### Task brief
Using the records below, filter out every line that lacks "program" and copy the rest.

### Provided data
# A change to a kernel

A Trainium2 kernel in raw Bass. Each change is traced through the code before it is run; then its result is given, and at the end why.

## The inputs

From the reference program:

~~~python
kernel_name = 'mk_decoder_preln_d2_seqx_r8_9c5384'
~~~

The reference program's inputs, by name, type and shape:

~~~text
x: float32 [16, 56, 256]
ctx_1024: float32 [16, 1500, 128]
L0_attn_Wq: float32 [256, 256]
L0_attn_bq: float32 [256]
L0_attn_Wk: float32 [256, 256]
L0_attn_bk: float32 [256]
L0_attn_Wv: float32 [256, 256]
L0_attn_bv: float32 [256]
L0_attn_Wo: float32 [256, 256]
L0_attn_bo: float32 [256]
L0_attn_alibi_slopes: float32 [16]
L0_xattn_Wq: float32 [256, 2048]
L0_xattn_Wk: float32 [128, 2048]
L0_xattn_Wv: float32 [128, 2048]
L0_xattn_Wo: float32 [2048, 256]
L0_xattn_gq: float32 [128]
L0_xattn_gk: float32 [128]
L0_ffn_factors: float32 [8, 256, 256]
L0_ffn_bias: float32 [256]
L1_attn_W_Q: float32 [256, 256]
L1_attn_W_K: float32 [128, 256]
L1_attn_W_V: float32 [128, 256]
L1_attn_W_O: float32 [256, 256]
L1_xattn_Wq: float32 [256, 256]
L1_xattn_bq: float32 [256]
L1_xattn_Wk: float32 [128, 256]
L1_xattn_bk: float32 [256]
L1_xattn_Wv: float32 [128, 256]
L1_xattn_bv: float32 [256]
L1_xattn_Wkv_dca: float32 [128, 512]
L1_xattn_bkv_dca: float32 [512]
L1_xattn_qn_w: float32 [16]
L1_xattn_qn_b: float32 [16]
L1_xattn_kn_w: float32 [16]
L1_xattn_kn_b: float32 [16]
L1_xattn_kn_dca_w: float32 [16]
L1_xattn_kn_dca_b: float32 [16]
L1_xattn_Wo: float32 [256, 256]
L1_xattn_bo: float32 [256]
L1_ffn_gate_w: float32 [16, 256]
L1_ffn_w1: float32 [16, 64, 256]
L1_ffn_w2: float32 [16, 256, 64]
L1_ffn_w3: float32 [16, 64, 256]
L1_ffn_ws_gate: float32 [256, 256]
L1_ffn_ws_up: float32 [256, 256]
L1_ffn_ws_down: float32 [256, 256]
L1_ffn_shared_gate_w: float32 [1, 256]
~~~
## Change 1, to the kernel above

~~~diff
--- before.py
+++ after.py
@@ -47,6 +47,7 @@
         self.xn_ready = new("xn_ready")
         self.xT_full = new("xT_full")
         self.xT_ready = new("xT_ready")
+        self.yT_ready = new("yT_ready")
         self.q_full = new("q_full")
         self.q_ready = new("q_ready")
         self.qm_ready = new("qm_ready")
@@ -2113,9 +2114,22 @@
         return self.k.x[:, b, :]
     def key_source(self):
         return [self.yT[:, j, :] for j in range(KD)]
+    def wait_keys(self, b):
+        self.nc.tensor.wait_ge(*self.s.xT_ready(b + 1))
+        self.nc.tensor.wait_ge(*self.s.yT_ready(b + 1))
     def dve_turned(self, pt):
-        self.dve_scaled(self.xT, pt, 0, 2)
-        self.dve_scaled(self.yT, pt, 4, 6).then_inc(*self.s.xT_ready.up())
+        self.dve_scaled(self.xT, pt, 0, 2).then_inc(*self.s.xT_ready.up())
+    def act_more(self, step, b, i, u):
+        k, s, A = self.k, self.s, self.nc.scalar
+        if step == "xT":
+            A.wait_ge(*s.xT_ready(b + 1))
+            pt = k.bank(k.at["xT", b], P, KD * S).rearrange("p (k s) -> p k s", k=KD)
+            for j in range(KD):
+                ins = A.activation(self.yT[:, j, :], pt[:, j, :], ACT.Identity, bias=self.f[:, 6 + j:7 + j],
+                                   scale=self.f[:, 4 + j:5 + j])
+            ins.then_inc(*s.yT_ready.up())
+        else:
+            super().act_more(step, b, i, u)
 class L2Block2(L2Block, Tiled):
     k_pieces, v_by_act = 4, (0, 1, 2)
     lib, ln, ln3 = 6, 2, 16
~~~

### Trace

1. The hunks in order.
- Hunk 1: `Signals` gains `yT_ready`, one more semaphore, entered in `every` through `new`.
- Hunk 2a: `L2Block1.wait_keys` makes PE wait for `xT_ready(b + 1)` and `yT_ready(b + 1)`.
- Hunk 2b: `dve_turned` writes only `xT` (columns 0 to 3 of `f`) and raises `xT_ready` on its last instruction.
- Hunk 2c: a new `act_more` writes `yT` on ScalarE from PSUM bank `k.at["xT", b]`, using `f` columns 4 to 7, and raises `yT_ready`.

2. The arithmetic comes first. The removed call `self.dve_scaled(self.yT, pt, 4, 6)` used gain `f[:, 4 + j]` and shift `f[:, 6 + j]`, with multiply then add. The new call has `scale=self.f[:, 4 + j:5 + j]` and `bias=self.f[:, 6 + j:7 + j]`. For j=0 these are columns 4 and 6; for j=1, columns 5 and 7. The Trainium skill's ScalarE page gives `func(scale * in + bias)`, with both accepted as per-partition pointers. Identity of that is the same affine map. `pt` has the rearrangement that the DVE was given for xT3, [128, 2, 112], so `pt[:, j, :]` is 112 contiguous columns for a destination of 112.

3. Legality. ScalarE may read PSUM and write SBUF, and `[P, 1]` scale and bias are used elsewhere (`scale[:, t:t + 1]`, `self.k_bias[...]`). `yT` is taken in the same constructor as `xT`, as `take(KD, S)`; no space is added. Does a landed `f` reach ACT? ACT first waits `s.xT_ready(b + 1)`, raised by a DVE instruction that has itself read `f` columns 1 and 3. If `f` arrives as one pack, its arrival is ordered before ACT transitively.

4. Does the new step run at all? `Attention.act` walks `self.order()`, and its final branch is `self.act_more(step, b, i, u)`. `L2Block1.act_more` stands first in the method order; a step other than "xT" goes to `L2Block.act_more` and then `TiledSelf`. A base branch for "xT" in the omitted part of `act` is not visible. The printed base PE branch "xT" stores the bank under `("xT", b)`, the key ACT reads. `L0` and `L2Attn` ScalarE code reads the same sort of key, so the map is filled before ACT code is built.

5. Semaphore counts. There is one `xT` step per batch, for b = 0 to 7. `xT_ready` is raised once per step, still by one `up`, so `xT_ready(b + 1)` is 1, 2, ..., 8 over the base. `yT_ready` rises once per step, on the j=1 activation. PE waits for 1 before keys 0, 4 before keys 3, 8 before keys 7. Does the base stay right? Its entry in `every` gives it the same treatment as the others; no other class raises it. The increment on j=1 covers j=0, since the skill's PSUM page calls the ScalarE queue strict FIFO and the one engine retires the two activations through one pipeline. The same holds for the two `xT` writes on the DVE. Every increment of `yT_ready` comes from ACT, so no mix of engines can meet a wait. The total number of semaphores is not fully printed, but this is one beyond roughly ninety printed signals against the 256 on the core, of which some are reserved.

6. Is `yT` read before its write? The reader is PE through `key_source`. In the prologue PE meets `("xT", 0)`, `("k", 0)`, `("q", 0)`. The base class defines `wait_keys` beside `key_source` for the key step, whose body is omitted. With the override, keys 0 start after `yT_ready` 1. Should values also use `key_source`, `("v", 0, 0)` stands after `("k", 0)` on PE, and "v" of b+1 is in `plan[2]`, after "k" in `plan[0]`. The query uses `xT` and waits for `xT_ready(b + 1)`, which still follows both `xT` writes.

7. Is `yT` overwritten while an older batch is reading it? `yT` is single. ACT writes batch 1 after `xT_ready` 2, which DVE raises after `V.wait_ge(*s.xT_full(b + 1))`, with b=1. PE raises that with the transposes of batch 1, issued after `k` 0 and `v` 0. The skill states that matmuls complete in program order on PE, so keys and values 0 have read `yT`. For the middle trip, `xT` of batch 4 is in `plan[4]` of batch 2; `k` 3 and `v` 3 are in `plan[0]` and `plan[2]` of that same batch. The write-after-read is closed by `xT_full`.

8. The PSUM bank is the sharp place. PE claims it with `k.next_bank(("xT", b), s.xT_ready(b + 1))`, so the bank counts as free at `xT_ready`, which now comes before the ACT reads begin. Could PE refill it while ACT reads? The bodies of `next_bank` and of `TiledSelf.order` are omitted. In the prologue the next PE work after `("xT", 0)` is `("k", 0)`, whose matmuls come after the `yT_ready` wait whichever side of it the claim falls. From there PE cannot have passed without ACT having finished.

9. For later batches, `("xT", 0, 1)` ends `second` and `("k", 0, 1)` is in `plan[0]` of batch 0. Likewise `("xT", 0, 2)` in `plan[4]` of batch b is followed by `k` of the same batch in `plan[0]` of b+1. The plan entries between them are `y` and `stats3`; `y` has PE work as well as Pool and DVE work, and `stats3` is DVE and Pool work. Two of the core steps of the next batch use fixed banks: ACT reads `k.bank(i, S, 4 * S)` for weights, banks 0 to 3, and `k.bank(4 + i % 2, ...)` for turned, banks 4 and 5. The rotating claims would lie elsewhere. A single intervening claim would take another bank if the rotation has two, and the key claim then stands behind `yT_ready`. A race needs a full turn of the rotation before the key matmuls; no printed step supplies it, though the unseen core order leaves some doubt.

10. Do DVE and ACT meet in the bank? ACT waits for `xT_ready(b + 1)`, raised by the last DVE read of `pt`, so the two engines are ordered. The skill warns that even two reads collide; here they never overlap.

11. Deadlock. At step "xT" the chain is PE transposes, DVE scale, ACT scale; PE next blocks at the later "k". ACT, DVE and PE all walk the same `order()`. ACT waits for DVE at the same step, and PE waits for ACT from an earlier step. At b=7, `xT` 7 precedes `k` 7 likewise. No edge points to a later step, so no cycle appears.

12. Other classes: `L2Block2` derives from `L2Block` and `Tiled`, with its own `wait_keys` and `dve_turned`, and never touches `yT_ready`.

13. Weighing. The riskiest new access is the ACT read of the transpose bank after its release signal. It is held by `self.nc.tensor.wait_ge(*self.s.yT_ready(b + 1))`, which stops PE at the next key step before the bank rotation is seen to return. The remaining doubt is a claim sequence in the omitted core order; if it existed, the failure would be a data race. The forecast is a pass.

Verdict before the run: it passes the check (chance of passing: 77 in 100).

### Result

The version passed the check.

### Response to this exercise
From the reference program:
The reference program's inputs, by name, type and shape:
7. Is `yT` overwritten while an older batch is reading it? `yT` is single. ACT writes batch 1 after `xT_ready` 2, which DVE raises after `V.wait_ge(*s.xT_full(b + 1))`, with b=1. PE raises that with the transposes of batch 1, issued after `k` 0 and `v` 0. The skill states that matmuls complete in program order on PE, so keys and values 0 have read `yT`. For the middle trip, `xT` of batch 4 is in `plan[4]` of batch 2; `k` 3 and `v` 3 are in `plan[0]` and `plan[2]` of that same batch. The write-after-read is closed by `xT_full`.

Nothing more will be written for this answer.